As the eyes and ears of their UK colleagues, Ishino-san and Hirai-san go far beyond the conventional corporate ‘investor relations’ circuit, talking to employees at all levels to inform themselves about a firm’s culture and prospects. Steeped in Japan’s ongoing industrial, regulatory and societal changes, their sources include industrial researchers, trade shows and media reports. All help to inform and challenge Edinburgh-based investors’ perspectives.

Before joining Baillie Gifford, Hirai-san covered a range of Japanese industries for asset managers Schroders and Amundi. Her specialism was large-cap companies, from consumer electronics giants to trading firms.
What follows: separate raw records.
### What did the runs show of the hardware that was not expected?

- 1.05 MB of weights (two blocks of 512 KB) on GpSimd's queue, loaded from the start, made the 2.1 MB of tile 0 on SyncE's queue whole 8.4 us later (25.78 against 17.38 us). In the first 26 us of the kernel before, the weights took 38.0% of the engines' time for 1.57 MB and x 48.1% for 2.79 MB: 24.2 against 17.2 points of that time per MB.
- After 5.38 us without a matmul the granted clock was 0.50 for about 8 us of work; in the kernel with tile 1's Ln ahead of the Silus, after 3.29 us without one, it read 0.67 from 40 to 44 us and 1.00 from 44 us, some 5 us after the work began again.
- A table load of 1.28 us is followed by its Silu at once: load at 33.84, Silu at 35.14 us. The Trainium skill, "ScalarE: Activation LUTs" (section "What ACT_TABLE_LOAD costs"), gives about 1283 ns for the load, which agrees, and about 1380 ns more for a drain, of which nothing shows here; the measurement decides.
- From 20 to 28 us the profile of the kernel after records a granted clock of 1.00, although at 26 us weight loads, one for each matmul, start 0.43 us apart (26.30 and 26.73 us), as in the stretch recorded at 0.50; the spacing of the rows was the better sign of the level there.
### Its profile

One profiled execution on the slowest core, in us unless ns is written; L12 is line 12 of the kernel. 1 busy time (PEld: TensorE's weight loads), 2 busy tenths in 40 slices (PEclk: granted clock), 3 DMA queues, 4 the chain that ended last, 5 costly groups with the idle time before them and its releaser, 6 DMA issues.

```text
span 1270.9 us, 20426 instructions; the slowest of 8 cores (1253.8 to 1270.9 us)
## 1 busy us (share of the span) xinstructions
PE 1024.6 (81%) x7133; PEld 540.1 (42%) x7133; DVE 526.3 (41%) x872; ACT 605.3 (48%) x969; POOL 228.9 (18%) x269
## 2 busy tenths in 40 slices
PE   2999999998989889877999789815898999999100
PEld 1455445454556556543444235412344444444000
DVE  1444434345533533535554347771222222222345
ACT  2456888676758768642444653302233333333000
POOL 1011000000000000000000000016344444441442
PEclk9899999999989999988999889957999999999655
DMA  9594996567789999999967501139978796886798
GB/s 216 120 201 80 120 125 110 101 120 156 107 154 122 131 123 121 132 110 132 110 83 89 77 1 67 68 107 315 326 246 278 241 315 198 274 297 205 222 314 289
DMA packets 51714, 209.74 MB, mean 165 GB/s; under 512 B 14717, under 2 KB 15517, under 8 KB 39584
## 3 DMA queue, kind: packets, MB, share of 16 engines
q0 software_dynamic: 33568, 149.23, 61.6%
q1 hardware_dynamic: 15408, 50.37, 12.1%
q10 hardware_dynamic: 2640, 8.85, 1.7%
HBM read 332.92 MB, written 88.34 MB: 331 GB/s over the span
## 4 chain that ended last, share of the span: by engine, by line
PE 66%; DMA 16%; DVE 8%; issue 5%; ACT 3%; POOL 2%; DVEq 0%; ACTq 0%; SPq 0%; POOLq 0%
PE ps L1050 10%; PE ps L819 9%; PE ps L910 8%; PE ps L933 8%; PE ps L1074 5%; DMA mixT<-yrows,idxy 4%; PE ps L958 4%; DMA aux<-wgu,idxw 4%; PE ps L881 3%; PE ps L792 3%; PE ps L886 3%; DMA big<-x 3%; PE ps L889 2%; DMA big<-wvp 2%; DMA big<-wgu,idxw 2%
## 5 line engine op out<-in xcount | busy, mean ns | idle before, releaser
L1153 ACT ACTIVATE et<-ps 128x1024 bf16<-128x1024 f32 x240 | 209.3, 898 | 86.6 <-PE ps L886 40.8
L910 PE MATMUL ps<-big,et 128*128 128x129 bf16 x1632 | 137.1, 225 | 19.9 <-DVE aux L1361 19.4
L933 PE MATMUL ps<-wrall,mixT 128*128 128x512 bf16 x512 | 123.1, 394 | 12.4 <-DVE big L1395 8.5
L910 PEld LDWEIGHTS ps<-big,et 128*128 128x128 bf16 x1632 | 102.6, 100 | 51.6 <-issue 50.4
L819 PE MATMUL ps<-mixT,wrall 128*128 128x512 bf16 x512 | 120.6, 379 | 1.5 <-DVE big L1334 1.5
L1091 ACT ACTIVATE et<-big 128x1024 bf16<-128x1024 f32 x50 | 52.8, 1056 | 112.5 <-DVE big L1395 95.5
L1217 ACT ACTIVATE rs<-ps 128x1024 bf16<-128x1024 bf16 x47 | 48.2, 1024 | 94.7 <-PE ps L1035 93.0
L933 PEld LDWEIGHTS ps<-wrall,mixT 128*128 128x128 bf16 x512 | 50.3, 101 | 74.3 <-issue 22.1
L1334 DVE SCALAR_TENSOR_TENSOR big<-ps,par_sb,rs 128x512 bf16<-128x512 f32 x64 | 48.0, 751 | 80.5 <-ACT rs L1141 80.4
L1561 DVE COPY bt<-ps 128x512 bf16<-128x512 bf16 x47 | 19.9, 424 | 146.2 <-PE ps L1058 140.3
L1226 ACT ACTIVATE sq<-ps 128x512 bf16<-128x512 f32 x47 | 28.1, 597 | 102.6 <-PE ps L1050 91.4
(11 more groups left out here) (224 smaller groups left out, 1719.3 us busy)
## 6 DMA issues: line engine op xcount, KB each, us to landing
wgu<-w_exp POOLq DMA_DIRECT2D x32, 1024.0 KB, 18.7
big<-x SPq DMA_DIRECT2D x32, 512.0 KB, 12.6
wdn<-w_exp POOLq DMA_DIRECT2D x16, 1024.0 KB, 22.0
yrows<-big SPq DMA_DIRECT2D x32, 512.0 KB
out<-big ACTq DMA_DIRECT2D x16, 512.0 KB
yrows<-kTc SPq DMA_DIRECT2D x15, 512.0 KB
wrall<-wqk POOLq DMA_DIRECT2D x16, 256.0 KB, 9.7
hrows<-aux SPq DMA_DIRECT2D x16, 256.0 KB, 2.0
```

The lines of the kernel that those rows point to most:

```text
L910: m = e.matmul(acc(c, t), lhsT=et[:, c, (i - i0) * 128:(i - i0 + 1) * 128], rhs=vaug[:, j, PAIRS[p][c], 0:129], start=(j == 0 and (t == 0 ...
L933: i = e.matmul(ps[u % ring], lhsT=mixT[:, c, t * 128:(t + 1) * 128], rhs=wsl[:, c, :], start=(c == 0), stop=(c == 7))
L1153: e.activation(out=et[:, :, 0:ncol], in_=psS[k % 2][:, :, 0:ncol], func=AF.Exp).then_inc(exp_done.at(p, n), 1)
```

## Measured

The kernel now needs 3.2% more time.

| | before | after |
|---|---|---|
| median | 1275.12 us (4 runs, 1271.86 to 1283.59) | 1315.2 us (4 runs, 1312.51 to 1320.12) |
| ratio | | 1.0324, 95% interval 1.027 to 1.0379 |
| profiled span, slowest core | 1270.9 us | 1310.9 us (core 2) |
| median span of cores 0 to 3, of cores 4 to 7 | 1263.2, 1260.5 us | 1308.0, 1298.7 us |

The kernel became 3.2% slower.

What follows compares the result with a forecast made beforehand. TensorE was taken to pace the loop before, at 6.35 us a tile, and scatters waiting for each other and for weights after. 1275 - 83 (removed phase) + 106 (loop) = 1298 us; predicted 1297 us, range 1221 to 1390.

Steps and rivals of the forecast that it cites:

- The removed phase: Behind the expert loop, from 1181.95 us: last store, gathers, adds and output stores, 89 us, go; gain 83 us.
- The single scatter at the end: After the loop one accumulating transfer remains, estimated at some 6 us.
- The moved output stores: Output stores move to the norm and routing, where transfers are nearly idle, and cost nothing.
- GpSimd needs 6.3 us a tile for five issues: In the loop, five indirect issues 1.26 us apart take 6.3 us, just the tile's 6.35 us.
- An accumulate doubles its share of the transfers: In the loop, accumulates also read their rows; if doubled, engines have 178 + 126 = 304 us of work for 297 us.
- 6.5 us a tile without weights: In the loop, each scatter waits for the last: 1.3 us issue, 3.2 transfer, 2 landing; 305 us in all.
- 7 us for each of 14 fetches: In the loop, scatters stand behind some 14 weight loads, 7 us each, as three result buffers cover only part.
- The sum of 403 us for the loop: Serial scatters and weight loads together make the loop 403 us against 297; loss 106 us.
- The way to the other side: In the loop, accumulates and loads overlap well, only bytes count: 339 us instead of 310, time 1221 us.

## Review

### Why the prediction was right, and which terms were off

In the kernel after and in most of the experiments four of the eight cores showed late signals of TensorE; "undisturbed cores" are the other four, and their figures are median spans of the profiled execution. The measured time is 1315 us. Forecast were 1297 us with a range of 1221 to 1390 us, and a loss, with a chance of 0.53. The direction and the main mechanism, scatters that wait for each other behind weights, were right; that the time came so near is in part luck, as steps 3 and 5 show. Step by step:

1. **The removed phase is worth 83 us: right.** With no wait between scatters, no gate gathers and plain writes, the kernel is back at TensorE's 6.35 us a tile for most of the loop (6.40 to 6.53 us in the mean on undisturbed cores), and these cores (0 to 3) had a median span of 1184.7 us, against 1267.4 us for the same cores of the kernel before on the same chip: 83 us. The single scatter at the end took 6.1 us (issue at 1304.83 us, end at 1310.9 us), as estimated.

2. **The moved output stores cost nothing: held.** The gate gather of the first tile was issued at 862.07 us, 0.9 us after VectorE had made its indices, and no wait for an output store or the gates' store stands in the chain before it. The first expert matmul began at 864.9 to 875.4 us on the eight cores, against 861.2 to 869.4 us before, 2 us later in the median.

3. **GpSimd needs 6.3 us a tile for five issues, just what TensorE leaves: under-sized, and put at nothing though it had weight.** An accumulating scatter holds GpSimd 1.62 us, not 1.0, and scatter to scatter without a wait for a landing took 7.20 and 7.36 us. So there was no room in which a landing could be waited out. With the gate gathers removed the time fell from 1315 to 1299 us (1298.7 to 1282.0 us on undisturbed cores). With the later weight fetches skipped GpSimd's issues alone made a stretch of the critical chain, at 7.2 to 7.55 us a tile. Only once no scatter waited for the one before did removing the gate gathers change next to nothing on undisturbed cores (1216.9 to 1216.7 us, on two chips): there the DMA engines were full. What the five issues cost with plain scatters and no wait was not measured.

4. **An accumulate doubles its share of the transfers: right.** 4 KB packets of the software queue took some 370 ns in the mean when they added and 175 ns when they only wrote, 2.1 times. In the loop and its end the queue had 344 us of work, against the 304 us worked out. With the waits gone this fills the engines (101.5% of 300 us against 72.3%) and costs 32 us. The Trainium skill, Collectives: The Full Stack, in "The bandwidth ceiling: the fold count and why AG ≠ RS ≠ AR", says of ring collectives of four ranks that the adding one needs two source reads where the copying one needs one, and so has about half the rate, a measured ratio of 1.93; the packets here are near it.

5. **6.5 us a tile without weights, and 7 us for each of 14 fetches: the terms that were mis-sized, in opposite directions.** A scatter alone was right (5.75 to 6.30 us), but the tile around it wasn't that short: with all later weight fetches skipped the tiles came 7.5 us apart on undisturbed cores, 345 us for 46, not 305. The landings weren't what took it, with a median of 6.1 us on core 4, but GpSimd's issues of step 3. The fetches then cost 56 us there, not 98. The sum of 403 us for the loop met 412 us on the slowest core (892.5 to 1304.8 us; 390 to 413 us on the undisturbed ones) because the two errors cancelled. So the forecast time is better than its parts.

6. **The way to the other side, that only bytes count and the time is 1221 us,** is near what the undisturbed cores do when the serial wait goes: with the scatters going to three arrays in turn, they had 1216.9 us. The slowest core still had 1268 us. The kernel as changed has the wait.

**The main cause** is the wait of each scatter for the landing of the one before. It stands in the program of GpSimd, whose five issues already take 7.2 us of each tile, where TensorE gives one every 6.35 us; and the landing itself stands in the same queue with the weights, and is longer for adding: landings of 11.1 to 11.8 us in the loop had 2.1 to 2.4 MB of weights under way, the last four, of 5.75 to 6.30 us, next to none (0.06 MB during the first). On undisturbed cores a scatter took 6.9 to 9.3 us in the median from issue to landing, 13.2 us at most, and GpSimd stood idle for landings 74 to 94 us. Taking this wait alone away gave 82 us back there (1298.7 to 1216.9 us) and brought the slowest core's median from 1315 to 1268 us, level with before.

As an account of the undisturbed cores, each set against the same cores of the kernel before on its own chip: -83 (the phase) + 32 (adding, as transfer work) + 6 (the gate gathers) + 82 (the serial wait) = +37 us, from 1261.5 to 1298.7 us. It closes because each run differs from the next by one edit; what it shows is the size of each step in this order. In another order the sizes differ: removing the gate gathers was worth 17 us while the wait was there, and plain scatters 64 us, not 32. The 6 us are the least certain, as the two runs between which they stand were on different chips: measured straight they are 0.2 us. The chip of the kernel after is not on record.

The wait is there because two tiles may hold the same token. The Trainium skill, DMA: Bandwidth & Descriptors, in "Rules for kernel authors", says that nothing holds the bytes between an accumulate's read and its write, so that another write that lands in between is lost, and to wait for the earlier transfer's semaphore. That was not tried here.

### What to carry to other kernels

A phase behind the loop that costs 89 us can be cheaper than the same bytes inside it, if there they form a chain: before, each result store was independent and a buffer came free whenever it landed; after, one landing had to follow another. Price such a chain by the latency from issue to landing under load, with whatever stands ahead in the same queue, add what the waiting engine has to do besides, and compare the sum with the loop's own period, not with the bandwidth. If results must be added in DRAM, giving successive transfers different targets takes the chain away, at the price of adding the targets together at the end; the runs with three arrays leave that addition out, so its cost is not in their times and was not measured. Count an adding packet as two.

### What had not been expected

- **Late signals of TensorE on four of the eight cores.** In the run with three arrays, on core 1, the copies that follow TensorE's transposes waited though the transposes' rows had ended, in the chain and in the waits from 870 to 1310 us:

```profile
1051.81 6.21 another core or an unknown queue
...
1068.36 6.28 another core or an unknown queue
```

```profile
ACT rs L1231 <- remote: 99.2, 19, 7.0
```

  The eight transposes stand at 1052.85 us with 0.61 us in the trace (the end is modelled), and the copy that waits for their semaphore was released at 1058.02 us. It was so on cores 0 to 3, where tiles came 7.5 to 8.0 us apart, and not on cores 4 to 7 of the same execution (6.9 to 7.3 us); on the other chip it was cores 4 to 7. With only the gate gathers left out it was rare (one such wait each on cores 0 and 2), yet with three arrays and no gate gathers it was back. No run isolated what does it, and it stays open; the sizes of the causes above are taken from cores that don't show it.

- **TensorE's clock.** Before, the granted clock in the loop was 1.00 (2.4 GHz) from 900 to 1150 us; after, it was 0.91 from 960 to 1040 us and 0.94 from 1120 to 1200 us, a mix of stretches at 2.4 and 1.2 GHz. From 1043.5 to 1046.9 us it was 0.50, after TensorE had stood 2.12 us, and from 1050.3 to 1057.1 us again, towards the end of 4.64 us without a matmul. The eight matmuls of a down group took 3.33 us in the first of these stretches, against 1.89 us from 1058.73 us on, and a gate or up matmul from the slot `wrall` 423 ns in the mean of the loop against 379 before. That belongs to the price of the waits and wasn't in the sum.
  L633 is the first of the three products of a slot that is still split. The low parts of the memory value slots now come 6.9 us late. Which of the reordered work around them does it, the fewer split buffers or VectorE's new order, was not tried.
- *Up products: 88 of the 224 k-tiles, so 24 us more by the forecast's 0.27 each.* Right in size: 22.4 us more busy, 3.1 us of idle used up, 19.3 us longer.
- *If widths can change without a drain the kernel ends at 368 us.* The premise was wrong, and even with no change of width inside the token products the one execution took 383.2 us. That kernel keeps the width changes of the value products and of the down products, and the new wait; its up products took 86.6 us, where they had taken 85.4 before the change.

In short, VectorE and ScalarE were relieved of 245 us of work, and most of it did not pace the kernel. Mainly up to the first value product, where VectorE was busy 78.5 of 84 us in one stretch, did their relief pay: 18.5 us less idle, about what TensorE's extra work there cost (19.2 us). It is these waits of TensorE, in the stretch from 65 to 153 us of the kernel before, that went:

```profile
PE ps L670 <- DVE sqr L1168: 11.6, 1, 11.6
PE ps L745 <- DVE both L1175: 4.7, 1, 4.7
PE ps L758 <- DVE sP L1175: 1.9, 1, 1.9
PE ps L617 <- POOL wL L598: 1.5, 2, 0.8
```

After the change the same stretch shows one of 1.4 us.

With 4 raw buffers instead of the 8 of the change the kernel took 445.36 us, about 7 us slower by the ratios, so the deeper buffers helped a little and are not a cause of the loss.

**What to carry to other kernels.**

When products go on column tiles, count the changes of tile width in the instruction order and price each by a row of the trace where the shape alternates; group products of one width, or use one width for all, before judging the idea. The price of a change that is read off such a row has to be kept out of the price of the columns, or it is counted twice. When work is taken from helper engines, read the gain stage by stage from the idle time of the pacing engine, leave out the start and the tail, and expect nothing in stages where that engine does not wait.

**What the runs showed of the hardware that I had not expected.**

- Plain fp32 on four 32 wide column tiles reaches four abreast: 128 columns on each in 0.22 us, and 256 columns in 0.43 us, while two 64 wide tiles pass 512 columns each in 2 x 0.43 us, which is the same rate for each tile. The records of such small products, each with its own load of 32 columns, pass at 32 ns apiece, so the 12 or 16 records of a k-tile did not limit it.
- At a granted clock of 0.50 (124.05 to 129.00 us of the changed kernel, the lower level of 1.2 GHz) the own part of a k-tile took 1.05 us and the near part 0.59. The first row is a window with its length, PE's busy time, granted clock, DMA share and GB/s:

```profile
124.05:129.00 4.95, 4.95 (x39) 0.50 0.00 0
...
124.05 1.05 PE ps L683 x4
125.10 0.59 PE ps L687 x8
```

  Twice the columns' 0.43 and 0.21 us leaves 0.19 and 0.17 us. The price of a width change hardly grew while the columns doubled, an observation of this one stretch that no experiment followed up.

“At Baillie Gifford we don’t analyse quarterly financial results, we’re more interested in the long-term opportunities arising from bigger changes.” She says. “For a researcher, not being a sector specialist is an advantage as it helps give us a fresh view.”

For Ishino-san, scouting for companies on the right side of change allows her to exercise imagination and critical thinking. Also an ex-Schroders analyst, she has returned to company research after a spell studying cooking in New York.

Two decades of specialising in small and mid-cap companies have tuned her antennae for entrepreneurial leaders capable of growing companies, sometimes by exploiting societal shifts. 

“Japan’s old tradition of peer comparison provided strong job security and teamwork. Now new industries grow up quickly and existing companies need rapid change, so we’re looking for strong, visionary leadership”.